EPA calls food biggest PFAS source as agency opts for voluntary action

The FDA’s rejection, outlined in a response to the revised petition, said the agency plans to take action on setting standards for PFAS but found “insufficient evidence to support” the requested enforceable tolerance levels. The agency will instead pursue non-binding “action levels” that do not require contaminated food to be removed from store shelves, a weaker regulatory approach than the “tolerance levels” the petition sought, which would make it illegal to sell food above a set threshold.

The Tucson Environmental Justice Task Force filed its original petition in November 2023, requesting the FDA screen up to 30 PFAS compounds in produce, fish, eggs, milk, and bread. After the FDA failed to respond within the required 180-day period, the group scaled back its petition in 2025 to ask for advisory thresholds for PFOA and PFOS, two of the most studied and hazardous PFAS, in seafood and milk.

“If it’s important enough to regulate in water, then we need to regulate it in food – that’s a no-brainer,” Sandra Daussin, an attorney for the task force, said. She added that “your body doesn’t know how the PFAS got in there,” referring to the health risks that accumulate regardless of exposure route. The group plans to sue the FDA and ask a court to order the agency to set thresholds, Daussin said.
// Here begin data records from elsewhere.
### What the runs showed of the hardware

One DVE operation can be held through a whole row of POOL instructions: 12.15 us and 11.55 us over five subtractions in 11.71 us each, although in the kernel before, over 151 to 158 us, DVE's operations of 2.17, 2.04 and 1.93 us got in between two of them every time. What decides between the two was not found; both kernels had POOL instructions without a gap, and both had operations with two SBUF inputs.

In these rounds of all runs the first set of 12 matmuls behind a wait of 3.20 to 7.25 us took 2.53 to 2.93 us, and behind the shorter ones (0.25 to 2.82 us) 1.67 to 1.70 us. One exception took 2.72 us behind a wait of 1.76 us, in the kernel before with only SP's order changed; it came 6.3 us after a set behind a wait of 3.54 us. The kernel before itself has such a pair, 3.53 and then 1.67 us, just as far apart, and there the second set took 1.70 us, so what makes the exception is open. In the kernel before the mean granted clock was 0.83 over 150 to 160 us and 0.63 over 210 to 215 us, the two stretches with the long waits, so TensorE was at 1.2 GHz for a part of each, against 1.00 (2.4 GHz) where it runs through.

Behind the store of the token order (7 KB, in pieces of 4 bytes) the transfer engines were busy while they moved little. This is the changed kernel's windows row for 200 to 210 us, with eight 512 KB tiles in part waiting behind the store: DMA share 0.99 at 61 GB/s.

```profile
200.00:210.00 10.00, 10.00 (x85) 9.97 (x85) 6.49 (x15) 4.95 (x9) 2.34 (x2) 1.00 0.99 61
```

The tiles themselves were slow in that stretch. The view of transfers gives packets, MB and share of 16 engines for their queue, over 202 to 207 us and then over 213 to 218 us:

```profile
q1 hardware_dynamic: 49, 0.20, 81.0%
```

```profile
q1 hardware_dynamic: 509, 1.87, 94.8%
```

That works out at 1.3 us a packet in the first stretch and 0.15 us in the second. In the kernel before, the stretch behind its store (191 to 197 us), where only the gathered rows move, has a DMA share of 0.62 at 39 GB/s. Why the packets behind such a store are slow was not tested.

Recent FDA testing found PFAS in 70% of seafood samples, while independent testing of milk products found the chemicals in 12% of 50 samples, including what the article described as extremely high levels in Whole Foods and Kirkland Signature brands. An analysis of FDA and Environmental Protection Agency fish testing data by the Environmental Working Group found that eating one serving of U.S. freshwater fish contaminated with median PFAS levels could be equivalent to drinking highly contaminated water every day for a month.
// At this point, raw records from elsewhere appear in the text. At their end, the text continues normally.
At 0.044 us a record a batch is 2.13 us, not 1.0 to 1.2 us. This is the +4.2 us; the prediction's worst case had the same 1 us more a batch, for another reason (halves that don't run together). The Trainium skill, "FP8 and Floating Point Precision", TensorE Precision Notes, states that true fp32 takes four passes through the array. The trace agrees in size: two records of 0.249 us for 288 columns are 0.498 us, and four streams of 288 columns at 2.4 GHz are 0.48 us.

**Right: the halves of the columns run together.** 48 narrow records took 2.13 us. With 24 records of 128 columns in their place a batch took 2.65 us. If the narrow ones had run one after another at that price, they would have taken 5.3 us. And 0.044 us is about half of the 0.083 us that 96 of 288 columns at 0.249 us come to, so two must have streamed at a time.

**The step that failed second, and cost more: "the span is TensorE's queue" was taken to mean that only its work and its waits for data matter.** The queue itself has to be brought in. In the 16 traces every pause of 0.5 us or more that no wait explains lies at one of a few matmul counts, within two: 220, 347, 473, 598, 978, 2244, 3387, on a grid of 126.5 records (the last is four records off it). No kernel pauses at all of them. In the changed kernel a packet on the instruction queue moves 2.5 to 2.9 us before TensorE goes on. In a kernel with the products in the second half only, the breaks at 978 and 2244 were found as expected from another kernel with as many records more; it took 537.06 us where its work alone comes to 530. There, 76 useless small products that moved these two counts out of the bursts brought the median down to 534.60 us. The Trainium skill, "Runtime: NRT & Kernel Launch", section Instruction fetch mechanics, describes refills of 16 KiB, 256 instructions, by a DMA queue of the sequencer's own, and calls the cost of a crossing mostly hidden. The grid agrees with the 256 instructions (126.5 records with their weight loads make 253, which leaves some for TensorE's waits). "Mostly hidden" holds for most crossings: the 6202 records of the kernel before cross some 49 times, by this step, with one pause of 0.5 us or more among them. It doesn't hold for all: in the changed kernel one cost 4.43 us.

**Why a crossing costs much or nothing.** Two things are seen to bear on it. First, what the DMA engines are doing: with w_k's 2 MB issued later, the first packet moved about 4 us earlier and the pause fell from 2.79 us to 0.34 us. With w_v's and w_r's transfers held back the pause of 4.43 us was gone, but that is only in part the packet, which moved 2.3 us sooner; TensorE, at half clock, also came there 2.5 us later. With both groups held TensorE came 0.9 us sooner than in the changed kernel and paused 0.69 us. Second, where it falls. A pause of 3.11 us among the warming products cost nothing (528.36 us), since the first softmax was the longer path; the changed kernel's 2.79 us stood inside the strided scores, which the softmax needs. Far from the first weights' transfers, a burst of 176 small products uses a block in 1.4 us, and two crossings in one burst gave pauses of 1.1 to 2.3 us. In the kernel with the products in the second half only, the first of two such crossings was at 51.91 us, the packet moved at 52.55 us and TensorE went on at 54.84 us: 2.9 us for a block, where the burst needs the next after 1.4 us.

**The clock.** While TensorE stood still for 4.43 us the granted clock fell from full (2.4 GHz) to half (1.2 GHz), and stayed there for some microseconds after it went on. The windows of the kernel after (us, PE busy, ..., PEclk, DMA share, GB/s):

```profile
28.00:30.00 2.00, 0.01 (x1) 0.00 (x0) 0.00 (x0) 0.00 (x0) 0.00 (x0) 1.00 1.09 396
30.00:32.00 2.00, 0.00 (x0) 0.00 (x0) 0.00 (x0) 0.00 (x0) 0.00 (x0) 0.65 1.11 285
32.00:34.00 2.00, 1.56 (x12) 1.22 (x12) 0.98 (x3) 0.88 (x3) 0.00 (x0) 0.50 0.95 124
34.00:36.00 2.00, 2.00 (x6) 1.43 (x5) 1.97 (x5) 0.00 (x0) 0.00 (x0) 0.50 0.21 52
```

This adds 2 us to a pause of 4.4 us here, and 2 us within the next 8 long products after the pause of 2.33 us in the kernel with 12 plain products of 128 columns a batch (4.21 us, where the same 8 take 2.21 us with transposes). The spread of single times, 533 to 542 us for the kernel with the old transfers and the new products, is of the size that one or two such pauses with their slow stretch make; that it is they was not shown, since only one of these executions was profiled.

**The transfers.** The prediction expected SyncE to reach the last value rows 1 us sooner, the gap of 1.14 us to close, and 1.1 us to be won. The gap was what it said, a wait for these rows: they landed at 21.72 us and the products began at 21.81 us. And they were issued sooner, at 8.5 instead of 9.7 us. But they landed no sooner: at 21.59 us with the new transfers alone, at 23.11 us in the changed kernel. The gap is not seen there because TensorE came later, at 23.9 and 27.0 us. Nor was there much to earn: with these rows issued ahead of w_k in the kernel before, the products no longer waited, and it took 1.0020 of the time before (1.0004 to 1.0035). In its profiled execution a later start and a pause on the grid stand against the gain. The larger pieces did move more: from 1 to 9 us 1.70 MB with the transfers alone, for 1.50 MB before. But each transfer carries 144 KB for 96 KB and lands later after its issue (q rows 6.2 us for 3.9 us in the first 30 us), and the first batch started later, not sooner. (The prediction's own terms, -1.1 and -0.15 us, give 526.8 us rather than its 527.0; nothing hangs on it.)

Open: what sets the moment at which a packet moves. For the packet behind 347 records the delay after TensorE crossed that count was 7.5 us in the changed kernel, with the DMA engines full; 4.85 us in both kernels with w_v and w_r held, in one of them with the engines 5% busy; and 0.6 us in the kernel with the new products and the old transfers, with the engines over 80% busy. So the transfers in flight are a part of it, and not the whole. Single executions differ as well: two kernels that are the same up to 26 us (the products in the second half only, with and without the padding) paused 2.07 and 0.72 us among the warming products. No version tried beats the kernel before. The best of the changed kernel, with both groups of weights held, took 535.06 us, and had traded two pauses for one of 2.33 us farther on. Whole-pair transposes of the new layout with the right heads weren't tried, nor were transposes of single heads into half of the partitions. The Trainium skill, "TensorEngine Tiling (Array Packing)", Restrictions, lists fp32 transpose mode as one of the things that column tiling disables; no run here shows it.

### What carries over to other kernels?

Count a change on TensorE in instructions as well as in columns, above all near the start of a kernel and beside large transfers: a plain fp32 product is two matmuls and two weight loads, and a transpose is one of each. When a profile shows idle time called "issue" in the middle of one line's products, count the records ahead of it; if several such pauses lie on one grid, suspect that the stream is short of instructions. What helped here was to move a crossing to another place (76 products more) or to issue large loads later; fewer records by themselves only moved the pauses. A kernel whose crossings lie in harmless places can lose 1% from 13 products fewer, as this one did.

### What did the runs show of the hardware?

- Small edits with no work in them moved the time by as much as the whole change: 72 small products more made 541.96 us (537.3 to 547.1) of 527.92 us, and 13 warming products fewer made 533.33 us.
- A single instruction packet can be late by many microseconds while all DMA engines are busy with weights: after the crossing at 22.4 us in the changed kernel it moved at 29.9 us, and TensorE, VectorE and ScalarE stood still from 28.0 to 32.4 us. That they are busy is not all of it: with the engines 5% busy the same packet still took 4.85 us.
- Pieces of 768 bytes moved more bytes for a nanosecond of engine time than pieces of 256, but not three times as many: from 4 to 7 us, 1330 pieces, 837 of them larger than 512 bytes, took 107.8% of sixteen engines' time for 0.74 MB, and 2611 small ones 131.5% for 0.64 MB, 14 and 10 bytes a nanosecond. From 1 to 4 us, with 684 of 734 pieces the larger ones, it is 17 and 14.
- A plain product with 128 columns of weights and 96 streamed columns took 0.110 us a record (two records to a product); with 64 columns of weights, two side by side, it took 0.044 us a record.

PFAS — per- and polyfluoroalkyl substances — are a class of at least 16,000 compounds used to make products water-, stain-, and grease-resistant. They are linked to cancer, birth defects, decreased immunity, and other serious health conditions and are called “forever chemicals” because they persist in the environment for thousands of years. The chemicals enter the food supply through contaminated water, pesticides, food packaging, sewage sludge used as fertilizer, and non-stick cookware.

The FDA’s decision comes as the Trump administration, under Health Secretary Robert F. Kennedy Jr., has promised to address toxic chemicals as part of the “Make America Healthy Again” agenda. The agency’s rejection of the petition marks a setback for that goal, according to advocates. The FDA conducts only limited annual food testing for PFAS and in 2019 changed its methodology in a way that consumer groups said would miss moderate contamination levels.

The Environmental Protection Agency has focused on reining in PFAS in drinking water, proposing limits on certain compounds, but the FDA’s separate jurisdiction over food leaves the food supply largely unmonitored. Regulators acknowledge that the technology to test food for PFAS is less advanced than water testing, and no robust government food testing program exists.